Конечно, Вельд повелся, он был уверен, что дожал ее. Они зажгли свечи, расположились на медвежьей шкуре у большого камина, разлили марочное шампанское. Она чуть выпила, кормила его с рук, танцевала, смеялась, целовала его. Впервые она сама целовала его так страстно и глубоко. Это был идеальный момент, пока на затылок Лекса не опустилась тяжелая чугунная кочерга.
Он и не знал, что она водит мотоцикл, что Вихров научил ее водить. Придя в сознание, он вылетел на улицу, сразу заметив пропажу спортивного байка и открытые подъездные ворота. Чувствовал себя вдвойне дураком, отпустив охрану. Ливень размыл грунтовку, ведущую к дому, но так было наглядно видно, куда она рванула. Следы протектора четко вели по направлению к городу. Он без труда ее нагнал на съезде на большую многоуровневую развязку, держась в хвосте. Пытался выехать наперерез, загнать в угол, но она невероятным образом ускользала. Даже стеной стоящий ливень ее не останавливал, и теперь Вельд искренне жалел, что не отложил зачатие наследника на потом. Он корил себя за то, что снял ее с седативных, что поверил, и она так легко его провела. Теперь же она ускользала, снова. Он прибавил газу, и она ускорилась синхронно, вот только догнать ее Вельд не успел, наблюдая, как ее тело кубарем вместе с мотоциклом улетает в кювет.
Это воспоминание моментально его остудило. Об окончании того дня он вспоминать не любил. Роковая ошибка. Он встряхнул головой, напоминая себе, что она же и стала удивительно обернувшейся небывалой удачей. Этим благословением в виде амнезии. Как бы он хотел продлить это беспамятство насовсем, это так упрощало его задачу.
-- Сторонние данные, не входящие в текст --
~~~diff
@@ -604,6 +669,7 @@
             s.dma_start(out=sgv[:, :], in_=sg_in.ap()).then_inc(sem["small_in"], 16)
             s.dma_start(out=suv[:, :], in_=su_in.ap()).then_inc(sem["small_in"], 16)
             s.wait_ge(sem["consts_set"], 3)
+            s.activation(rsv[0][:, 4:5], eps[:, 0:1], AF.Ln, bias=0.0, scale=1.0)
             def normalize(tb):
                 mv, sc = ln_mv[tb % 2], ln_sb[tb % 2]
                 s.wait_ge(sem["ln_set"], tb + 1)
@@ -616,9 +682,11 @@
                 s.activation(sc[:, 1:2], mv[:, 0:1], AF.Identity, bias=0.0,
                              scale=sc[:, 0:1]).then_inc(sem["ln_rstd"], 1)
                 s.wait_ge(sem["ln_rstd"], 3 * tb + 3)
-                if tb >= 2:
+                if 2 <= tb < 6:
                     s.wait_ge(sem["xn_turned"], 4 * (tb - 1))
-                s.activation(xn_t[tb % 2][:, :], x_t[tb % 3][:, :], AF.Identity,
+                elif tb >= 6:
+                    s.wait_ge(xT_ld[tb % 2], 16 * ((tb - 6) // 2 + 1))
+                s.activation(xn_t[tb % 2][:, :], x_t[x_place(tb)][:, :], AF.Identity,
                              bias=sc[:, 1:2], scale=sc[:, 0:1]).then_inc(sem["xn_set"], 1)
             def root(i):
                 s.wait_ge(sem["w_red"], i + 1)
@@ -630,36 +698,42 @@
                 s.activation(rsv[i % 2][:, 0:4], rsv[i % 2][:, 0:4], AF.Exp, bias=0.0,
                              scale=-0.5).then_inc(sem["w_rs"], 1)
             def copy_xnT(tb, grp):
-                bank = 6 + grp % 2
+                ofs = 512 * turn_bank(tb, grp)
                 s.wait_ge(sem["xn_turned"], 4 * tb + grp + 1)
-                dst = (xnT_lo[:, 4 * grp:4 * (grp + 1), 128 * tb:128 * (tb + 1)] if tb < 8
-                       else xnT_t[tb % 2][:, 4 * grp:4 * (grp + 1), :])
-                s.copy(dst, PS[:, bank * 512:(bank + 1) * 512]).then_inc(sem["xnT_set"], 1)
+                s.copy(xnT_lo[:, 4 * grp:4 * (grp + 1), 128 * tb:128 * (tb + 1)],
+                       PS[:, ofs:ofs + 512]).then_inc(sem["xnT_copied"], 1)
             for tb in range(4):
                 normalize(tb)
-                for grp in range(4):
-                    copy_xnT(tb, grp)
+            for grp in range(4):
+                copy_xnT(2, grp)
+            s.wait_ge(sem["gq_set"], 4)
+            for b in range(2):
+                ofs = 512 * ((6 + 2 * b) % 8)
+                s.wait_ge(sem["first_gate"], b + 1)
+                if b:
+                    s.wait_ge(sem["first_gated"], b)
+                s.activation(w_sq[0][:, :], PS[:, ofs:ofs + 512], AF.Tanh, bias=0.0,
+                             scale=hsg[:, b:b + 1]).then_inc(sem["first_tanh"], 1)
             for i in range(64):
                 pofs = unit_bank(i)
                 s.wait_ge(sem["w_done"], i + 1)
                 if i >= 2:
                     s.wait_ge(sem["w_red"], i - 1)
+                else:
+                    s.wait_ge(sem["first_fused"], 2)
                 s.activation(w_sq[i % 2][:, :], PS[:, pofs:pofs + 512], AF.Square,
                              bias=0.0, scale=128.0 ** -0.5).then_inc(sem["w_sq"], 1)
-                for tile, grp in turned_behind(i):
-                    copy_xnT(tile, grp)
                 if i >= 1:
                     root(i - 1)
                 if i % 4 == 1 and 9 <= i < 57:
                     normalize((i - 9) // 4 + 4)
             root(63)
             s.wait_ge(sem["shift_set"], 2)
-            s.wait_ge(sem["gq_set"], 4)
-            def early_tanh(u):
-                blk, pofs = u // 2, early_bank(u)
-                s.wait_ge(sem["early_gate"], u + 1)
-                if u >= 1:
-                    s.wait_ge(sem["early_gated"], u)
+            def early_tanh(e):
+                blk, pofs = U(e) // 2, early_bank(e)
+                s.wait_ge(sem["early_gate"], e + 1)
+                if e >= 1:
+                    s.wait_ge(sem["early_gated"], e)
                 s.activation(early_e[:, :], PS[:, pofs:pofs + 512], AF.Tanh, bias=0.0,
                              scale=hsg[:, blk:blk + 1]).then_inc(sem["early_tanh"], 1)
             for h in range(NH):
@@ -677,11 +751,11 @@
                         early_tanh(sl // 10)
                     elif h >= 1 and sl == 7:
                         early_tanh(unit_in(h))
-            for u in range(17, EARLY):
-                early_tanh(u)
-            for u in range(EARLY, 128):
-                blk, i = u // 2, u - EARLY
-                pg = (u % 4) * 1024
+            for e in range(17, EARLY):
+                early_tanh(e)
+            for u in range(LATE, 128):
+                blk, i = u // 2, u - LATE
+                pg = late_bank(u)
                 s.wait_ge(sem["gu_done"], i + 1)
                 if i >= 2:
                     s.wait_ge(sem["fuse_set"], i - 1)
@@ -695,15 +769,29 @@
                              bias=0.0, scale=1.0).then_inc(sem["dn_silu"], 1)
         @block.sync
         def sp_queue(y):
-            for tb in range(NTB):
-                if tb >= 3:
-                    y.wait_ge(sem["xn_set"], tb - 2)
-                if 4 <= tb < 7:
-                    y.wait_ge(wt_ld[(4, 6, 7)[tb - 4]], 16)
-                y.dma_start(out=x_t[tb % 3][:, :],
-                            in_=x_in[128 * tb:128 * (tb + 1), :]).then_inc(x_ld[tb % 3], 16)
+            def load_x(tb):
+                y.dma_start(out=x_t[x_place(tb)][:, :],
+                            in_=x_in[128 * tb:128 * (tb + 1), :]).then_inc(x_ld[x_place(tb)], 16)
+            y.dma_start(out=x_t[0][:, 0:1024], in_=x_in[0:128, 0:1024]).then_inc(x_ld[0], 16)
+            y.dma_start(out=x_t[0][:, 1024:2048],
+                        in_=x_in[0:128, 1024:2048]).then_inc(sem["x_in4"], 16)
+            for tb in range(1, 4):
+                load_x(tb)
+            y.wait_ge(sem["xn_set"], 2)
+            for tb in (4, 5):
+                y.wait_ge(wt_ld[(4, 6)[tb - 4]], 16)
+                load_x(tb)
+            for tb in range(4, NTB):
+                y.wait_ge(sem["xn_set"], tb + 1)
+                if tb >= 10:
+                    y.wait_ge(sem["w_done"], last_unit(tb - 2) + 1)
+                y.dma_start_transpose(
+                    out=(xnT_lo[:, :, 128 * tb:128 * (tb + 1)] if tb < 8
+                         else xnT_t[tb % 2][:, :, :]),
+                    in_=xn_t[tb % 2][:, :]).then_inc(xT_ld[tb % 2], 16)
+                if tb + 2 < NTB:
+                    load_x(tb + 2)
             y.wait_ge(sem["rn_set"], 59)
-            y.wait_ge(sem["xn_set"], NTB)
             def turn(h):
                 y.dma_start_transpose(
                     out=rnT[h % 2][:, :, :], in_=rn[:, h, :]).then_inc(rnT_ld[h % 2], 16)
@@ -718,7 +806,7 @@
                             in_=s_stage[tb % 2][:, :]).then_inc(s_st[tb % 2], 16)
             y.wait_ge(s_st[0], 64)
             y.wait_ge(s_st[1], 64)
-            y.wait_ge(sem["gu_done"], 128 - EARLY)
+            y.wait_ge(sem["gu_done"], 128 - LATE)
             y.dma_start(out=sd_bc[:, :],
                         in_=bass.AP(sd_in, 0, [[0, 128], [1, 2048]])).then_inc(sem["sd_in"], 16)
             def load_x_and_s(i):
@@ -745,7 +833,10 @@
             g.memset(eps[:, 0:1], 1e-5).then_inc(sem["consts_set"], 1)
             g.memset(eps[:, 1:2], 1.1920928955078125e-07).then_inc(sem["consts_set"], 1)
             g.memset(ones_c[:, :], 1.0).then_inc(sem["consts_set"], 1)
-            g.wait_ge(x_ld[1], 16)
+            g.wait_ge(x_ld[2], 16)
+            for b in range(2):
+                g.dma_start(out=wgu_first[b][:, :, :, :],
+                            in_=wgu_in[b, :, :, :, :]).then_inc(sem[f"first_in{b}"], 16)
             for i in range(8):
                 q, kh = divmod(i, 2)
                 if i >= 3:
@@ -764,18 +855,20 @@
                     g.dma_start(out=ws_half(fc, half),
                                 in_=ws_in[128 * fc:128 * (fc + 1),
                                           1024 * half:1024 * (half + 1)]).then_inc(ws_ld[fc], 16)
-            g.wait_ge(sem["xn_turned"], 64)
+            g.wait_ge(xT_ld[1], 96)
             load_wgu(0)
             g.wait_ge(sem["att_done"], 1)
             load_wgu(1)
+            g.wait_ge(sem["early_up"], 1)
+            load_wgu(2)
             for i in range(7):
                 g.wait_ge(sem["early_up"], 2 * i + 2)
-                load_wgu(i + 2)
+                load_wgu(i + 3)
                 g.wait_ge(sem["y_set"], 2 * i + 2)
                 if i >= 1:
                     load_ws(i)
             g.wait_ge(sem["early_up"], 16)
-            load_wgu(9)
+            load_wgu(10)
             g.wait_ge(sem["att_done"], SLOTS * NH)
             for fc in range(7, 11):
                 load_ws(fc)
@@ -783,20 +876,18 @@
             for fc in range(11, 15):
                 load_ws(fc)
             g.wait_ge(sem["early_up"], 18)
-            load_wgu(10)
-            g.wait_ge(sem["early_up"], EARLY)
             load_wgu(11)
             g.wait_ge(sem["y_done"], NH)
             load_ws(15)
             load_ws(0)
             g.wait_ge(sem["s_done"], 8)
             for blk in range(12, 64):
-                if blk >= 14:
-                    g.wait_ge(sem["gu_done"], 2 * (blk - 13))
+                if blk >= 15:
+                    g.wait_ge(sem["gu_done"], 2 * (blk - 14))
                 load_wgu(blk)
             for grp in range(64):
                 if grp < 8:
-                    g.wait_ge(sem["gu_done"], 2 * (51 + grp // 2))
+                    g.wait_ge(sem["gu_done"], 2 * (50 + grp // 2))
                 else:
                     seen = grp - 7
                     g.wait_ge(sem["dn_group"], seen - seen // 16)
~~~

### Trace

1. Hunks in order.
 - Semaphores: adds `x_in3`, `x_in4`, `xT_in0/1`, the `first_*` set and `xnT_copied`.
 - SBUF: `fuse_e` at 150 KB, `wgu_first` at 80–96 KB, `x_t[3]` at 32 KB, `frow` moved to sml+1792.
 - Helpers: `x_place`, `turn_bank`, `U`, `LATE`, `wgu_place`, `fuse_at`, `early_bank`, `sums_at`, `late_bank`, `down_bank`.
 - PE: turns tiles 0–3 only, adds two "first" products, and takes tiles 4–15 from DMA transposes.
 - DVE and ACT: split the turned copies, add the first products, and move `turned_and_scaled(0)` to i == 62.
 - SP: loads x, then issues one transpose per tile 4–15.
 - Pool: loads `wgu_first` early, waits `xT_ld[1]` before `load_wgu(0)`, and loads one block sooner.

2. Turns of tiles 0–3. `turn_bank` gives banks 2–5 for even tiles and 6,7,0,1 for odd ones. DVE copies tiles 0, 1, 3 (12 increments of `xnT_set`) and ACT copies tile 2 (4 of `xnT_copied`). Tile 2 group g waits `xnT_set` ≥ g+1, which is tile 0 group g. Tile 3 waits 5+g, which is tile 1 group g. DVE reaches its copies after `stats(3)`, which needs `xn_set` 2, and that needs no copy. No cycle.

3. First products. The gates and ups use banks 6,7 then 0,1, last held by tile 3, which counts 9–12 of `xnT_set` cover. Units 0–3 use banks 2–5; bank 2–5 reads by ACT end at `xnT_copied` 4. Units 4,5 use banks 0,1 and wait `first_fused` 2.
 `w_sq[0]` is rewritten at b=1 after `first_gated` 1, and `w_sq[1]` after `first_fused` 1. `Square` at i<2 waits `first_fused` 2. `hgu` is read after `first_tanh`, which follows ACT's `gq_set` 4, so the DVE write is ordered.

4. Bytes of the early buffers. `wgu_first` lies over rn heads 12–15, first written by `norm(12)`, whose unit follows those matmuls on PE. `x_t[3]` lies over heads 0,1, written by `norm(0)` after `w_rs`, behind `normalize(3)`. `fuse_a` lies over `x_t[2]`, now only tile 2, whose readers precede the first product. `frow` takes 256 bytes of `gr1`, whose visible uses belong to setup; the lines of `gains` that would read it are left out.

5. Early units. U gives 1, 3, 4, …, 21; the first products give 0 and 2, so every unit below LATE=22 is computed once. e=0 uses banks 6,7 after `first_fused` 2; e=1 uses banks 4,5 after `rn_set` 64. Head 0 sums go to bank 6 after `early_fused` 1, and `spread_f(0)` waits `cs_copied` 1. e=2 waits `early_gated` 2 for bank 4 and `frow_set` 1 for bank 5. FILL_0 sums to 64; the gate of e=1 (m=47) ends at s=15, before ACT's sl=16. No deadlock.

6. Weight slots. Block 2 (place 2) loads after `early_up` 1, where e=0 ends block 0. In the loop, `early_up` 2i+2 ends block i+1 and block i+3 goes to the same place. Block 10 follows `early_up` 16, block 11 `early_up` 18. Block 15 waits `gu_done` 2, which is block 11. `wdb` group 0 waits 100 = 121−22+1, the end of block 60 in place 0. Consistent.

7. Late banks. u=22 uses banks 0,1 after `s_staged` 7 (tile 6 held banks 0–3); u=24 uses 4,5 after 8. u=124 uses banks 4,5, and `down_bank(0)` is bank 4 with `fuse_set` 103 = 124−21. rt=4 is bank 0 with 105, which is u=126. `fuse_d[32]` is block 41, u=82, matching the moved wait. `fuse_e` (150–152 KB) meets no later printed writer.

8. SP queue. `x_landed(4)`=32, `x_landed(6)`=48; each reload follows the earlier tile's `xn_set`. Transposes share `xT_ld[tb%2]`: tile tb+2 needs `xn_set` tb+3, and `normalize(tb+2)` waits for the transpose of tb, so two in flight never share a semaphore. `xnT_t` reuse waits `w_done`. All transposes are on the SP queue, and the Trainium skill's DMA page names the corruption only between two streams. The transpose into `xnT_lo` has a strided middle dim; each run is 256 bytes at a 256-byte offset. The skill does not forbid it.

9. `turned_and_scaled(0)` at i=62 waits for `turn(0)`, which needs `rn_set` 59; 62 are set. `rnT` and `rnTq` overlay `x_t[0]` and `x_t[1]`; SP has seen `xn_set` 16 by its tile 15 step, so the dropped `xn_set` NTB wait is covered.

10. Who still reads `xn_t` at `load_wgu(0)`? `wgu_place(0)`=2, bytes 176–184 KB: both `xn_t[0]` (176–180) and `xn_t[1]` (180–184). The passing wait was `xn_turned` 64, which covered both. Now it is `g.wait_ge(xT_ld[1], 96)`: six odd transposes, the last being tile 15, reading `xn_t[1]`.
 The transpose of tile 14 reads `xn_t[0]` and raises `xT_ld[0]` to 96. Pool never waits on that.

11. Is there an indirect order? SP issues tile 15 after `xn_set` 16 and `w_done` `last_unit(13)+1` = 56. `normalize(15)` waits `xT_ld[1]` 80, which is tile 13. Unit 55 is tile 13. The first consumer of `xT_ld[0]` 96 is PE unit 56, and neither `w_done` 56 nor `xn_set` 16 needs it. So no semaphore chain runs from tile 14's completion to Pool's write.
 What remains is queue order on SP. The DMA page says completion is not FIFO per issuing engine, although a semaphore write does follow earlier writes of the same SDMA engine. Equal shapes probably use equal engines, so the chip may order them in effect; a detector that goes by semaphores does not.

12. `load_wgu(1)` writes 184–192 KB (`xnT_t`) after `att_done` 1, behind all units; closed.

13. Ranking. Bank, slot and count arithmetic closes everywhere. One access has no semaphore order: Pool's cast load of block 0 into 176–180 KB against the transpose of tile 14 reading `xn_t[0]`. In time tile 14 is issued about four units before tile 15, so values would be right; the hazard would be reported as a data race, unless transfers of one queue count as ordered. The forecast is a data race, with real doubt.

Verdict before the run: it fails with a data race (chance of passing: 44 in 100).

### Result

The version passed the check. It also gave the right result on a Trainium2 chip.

Сейчас Катя была в его руках, в его постели, документально и для всех окружающих — его женой, ее поиски давно затухли, и теперь она была в неоплатном долгу, ведь он спас ее, дорого и успешно лечил, подарил второе рождение. Наконец, он мог заполучить недостающий элемент — ее душу. Если попутно, она откроет ему еще и сердце, рухнут последние барьеры, особенное утонченное удовольствие, попробовать такие чувства на вкус после стольких лет кропотливой работы.
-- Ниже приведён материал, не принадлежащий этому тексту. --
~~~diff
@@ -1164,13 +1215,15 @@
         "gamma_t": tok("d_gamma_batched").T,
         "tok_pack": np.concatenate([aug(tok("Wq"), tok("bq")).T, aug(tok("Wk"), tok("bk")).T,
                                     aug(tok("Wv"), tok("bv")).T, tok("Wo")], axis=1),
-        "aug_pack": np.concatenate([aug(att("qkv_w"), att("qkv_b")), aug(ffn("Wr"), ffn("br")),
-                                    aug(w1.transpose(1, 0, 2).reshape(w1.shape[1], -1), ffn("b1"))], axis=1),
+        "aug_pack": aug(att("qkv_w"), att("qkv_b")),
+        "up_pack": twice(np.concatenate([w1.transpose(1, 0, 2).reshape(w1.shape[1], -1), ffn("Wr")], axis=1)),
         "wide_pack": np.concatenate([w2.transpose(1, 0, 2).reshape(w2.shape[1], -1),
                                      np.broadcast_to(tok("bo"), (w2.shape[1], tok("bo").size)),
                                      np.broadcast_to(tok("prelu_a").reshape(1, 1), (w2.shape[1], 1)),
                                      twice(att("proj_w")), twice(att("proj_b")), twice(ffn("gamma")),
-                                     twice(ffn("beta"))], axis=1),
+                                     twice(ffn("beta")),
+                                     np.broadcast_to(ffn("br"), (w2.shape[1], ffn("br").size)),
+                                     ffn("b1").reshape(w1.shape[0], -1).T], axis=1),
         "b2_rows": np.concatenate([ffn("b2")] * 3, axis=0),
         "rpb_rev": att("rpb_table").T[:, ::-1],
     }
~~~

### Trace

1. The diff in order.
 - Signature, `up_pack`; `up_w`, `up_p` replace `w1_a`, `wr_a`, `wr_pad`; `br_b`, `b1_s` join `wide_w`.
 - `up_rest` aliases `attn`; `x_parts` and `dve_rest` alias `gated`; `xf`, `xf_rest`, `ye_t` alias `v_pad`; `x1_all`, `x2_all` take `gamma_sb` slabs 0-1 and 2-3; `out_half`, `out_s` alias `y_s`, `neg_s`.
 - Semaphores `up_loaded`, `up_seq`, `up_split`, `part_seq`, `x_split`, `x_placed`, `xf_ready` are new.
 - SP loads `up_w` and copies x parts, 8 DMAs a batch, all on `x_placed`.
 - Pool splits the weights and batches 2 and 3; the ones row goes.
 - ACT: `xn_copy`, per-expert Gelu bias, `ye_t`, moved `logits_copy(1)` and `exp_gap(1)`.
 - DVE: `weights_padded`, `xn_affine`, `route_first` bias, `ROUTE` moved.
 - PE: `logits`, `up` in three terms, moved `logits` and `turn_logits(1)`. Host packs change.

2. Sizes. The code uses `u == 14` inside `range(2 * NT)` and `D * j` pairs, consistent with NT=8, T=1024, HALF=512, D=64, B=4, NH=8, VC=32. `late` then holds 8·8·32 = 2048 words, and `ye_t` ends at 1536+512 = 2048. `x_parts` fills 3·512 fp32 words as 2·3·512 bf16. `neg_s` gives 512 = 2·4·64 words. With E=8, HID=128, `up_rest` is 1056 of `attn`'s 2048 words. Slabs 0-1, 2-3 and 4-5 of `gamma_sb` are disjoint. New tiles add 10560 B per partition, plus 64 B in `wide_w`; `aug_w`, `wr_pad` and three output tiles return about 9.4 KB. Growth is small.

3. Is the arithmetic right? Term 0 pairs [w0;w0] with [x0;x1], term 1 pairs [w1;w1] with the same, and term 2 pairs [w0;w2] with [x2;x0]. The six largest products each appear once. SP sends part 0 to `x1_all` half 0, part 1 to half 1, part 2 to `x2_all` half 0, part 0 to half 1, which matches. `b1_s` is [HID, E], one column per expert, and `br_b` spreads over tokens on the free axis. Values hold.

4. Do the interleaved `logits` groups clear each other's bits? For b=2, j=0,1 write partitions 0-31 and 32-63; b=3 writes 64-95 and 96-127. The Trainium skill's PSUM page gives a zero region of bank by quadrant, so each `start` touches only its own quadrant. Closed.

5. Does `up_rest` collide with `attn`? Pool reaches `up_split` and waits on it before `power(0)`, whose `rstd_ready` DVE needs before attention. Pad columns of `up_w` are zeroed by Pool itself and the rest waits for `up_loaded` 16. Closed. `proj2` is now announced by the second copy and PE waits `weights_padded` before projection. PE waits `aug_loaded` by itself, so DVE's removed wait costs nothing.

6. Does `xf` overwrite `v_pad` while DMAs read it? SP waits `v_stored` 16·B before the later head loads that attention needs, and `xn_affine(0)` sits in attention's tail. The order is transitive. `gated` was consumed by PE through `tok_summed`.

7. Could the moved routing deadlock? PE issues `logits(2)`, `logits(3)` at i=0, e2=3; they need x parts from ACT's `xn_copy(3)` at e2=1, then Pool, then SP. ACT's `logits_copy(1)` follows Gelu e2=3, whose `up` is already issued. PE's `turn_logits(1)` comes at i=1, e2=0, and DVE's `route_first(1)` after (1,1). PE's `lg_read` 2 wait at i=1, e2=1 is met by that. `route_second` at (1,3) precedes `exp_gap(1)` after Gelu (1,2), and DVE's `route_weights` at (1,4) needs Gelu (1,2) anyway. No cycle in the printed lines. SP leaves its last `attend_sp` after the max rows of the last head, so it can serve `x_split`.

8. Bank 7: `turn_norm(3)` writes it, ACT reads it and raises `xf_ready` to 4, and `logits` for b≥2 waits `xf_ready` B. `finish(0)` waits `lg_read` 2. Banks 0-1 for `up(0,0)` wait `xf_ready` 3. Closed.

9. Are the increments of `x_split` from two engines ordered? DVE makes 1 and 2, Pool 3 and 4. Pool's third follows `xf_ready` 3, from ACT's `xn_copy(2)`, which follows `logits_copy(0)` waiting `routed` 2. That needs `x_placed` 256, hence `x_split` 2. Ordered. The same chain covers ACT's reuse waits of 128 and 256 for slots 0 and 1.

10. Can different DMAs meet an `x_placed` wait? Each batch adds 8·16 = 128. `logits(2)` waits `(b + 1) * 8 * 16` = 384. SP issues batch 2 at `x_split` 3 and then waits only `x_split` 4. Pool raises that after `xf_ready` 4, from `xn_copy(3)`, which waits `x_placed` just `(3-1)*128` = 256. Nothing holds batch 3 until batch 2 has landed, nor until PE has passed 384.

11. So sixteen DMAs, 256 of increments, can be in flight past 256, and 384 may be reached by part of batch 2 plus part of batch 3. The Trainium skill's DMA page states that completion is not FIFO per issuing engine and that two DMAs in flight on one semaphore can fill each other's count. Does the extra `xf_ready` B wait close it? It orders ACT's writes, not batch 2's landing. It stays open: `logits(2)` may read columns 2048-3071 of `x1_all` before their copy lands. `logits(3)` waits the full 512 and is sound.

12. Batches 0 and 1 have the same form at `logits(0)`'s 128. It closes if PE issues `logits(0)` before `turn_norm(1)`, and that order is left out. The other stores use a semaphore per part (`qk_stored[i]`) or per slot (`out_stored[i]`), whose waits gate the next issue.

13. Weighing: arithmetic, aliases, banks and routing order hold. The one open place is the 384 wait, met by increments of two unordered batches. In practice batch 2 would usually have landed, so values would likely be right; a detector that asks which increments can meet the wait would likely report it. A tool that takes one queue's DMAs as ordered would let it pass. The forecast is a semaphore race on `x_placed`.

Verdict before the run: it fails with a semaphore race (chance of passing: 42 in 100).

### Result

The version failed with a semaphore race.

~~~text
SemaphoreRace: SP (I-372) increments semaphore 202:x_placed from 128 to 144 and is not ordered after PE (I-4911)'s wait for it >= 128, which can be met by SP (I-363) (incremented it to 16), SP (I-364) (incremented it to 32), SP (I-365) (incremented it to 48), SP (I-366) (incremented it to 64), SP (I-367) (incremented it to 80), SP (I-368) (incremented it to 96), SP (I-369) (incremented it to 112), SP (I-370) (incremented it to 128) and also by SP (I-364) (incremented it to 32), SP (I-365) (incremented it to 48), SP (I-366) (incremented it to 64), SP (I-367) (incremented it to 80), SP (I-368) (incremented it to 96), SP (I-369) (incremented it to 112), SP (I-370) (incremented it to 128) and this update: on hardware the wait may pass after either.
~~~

Катя не почувствовала, как Леша вернулся в постель, как бережно приподнял и перенес повыше на подушку, как укрывал одеялом и устраивался рядом. Он не хотел и не стал ее одевать, наслаждаясь тесным контактом кожей к коже, максимально близко. Такая длинная дорога к цели. Ничто за всю его жизнь не давалось ему так тяжело, как эта девушка рядом. С тихим стоном она повернулась набок, подогнув ноги. Лекс припал к ней со спины, скользя ладонью по изгибу ее тела, и не удержавшись, нырнул по ягодице в сплетенье ног и дальше по внутренней стороне бедер, с удивлением обнаружив как жарко и влажно там было. Она снова издала приглушенный стон, что-то скомкано пробормотав, так что было не разобрать. Катя совершенно точно спала.
«И все таки, я тебя заполучил, раз не дойдя до самого главного со мной, видишь сны, от которых течешь и стонешь», он довольно продолжал свое путешествие по ее телу, теперь прижимаясь так близко грудью к ее спине, что налившееся достоинство легло аккурат в складку меж ее мраморных ягодиц, «интересно, в твоем сне мы лишь целомудренно репетируем или я, наконец, глубоко вбиваюсь в тебя?»